▽

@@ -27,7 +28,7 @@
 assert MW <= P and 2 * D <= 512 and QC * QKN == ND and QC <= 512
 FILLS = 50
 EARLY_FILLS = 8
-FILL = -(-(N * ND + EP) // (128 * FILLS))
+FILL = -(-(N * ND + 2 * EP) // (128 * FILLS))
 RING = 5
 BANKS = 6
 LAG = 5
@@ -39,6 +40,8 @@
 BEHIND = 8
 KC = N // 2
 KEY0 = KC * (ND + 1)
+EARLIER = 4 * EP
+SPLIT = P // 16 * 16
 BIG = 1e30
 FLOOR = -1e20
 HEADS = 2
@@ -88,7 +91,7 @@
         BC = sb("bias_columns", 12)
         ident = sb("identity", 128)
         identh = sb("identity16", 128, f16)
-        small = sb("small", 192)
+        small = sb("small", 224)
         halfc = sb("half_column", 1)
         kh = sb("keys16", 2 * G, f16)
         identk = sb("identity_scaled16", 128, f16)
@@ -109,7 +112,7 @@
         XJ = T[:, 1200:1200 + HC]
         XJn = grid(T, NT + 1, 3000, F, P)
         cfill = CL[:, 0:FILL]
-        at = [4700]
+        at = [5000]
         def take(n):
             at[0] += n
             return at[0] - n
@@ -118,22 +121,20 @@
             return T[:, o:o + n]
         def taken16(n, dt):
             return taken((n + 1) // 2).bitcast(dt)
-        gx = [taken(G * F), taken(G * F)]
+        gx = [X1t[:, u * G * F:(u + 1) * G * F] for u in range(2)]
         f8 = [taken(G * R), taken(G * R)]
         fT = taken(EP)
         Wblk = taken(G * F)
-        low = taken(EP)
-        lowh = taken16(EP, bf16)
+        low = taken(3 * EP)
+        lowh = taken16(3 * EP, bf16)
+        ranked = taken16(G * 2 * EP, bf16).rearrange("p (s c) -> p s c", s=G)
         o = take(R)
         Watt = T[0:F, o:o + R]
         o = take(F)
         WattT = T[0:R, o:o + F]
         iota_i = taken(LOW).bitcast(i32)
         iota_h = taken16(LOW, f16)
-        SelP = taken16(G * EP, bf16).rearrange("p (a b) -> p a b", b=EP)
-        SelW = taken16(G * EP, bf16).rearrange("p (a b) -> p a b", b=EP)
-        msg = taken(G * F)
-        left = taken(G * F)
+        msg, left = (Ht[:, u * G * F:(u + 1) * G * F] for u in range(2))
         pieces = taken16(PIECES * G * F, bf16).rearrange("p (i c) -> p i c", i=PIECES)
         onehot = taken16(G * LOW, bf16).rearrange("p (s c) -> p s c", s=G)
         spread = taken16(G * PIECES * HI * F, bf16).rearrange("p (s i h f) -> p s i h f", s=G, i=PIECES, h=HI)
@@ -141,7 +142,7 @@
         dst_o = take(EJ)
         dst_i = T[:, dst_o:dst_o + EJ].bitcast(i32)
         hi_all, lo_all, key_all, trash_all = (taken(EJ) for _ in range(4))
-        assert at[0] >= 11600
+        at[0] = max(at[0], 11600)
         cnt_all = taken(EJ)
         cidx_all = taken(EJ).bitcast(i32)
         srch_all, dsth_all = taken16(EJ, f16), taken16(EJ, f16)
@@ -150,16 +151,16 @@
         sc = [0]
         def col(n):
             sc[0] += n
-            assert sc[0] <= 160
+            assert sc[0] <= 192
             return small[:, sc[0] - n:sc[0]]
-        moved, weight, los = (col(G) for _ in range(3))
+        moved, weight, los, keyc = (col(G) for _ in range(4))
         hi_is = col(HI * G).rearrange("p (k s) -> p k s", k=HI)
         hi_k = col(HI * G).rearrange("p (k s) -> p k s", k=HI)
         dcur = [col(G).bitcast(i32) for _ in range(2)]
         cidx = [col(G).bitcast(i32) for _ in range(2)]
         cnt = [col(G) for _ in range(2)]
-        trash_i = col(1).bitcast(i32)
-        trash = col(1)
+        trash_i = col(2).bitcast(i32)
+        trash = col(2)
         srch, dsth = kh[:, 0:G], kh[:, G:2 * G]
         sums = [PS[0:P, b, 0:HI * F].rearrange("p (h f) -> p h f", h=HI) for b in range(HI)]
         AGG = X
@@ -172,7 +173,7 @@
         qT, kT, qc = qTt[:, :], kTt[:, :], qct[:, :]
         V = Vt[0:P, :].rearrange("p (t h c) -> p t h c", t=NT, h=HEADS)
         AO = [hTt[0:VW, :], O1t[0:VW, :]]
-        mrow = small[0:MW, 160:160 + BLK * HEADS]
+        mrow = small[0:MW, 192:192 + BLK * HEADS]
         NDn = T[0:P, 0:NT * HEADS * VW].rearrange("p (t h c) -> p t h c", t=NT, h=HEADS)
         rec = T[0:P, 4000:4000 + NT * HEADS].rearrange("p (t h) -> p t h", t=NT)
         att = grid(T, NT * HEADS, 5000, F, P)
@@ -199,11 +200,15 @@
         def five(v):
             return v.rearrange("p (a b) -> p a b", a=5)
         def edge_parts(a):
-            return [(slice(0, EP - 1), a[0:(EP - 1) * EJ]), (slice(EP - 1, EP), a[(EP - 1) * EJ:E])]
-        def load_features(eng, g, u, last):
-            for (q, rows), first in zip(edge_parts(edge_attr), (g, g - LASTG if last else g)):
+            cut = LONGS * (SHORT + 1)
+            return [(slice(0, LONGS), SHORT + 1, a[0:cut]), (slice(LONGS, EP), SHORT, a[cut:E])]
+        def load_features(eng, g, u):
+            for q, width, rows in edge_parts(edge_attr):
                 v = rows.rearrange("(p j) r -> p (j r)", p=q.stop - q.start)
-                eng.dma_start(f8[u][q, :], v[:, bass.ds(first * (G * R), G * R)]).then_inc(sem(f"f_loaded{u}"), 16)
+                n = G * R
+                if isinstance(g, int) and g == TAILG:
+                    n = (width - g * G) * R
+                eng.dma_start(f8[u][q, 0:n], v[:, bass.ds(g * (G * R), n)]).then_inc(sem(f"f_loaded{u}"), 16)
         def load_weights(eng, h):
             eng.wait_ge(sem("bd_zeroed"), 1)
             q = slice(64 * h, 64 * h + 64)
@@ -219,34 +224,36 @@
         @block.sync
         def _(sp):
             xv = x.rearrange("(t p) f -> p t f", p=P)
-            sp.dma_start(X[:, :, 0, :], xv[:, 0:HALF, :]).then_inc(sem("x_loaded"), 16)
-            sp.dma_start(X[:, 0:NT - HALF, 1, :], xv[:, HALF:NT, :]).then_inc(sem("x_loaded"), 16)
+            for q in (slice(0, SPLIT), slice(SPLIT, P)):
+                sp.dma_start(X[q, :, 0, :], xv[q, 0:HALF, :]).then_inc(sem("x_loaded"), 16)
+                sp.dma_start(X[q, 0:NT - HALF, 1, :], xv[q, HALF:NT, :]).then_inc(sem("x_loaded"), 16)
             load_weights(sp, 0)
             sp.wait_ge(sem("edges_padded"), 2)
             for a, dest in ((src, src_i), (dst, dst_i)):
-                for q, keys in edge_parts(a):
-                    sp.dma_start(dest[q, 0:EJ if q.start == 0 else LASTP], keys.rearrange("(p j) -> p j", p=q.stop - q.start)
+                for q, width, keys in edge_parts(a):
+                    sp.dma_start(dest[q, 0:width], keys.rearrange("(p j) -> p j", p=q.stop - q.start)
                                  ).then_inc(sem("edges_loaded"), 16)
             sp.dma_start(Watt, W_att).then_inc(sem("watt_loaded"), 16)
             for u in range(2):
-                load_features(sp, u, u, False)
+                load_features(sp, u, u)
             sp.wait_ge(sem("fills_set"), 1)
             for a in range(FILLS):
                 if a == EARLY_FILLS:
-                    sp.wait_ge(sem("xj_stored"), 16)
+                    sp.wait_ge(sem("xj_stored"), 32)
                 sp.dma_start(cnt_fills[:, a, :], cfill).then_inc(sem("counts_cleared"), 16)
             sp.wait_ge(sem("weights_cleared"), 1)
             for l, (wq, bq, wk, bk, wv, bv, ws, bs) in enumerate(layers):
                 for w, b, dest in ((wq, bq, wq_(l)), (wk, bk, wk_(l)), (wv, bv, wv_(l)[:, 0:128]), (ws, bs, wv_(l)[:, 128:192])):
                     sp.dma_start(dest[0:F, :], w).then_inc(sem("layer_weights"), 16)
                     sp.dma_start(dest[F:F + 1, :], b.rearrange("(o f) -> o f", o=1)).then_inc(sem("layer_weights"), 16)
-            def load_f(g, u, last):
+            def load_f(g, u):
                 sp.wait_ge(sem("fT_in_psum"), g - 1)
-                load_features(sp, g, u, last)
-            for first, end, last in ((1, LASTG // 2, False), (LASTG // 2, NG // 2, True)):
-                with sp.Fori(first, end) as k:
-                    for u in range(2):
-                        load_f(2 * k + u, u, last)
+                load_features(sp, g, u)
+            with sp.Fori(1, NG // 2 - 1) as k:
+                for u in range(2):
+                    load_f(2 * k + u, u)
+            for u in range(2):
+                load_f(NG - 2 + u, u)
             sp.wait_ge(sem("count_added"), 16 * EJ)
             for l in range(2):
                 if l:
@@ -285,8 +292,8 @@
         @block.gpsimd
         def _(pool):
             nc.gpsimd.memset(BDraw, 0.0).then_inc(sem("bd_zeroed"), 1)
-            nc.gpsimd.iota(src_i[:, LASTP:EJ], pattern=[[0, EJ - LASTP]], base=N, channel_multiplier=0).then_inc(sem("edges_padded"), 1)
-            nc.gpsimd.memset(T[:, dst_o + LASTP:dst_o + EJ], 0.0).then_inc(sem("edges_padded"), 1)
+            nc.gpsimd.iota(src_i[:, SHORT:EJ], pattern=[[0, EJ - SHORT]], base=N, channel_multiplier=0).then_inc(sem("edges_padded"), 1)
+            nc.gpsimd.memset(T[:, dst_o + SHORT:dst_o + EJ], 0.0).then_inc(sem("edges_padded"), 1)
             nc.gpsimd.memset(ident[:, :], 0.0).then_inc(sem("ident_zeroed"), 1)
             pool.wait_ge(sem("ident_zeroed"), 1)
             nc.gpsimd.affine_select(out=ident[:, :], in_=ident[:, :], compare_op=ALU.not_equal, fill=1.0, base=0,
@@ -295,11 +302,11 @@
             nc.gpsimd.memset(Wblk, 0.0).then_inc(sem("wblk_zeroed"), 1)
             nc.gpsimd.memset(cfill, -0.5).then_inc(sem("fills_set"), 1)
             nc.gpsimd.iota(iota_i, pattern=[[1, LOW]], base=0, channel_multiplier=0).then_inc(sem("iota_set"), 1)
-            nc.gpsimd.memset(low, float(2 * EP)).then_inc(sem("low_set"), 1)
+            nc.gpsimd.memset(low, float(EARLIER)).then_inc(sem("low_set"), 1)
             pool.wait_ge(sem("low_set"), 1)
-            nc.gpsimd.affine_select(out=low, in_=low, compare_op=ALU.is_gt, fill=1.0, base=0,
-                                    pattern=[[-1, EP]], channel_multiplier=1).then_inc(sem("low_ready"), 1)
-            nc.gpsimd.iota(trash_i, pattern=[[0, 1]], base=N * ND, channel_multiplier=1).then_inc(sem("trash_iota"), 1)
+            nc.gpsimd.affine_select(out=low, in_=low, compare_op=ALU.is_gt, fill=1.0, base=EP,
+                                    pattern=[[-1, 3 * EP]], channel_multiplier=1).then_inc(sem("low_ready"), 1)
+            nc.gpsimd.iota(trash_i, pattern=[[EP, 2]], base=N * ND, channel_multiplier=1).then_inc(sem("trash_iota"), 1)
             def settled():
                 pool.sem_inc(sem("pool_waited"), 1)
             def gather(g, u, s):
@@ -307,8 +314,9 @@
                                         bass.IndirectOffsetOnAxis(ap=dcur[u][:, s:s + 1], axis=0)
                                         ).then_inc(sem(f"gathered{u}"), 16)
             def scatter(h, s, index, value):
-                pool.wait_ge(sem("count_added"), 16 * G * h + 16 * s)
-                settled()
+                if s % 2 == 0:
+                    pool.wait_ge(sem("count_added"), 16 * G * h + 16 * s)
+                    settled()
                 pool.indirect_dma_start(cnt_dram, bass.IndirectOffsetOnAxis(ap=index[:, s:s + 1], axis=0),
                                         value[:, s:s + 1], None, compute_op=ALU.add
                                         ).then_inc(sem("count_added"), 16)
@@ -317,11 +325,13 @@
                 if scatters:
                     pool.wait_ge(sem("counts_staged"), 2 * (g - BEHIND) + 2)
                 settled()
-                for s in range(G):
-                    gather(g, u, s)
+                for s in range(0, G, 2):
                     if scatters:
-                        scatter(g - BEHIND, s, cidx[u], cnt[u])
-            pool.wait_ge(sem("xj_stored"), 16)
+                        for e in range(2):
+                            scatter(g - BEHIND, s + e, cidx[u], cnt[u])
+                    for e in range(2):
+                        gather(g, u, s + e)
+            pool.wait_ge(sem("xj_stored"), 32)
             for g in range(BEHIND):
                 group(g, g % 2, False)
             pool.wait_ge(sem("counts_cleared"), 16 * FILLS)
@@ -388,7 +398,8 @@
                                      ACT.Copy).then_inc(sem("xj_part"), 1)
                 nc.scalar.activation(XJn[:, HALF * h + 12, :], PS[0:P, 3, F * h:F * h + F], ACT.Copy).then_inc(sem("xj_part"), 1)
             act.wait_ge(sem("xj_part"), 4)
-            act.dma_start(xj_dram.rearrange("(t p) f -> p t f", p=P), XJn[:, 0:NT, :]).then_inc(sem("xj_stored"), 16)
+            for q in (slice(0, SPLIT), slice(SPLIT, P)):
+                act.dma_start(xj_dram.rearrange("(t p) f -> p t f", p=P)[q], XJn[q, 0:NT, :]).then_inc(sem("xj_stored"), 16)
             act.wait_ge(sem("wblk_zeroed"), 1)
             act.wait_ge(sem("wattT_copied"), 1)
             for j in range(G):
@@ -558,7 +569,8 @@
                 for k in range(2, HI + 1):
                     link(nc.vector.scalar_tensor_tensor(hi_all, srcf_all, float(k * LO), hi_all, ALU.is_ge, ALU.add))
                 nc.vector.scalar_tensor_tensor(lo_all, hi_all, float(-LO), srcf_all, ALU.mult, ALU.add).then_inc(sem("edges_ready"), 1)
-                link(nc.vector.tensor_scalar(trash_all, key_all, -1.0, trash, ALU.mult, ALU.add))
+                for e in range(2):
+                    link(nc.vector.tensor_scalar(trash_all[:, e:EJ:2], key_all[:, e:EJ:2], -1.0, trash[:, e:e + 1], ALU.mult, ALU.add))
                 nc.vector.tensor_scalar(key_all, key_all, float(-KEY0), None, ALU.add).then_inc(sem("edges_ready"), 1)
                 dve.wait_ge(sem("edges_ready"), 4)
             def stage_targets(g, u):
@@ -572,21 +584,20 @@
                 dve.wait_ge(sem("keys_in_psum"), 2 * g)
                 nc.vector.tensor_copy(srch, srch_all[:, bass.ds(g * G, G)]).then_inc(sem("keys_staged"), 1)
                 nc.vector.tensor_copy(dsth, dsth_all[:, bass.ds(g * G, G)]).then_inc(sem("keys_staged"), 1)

△

▶ [What you will do]:
Start at the first line of the material. Reproduce every line exactly, ending with the line that holds "P // 16 * 16".

▶ [Solution for this problem]:
@@ -27,7 +28,7 @@
 assert MW <= P and 2 * D <= 512 and QC * QKN == ND and QC <= 512
 FILLS = 50
 EARLY_FILLS = 8
-FILL = -(-(N * ND + EP) // (128 * FILLS))
+FILL = -(-(N * ND + 2 * EP) // (128 * FILLS))
 RING = 5
 BANKS = 6
 LAG = 5
@@ -39,6 +40,8 @@
 BEHIND = 8
 KC = N // 2
 KEY0 = KC * (ND + 1)
+EARLIER = 4 * EP
+SPLIT = P // 16 * 16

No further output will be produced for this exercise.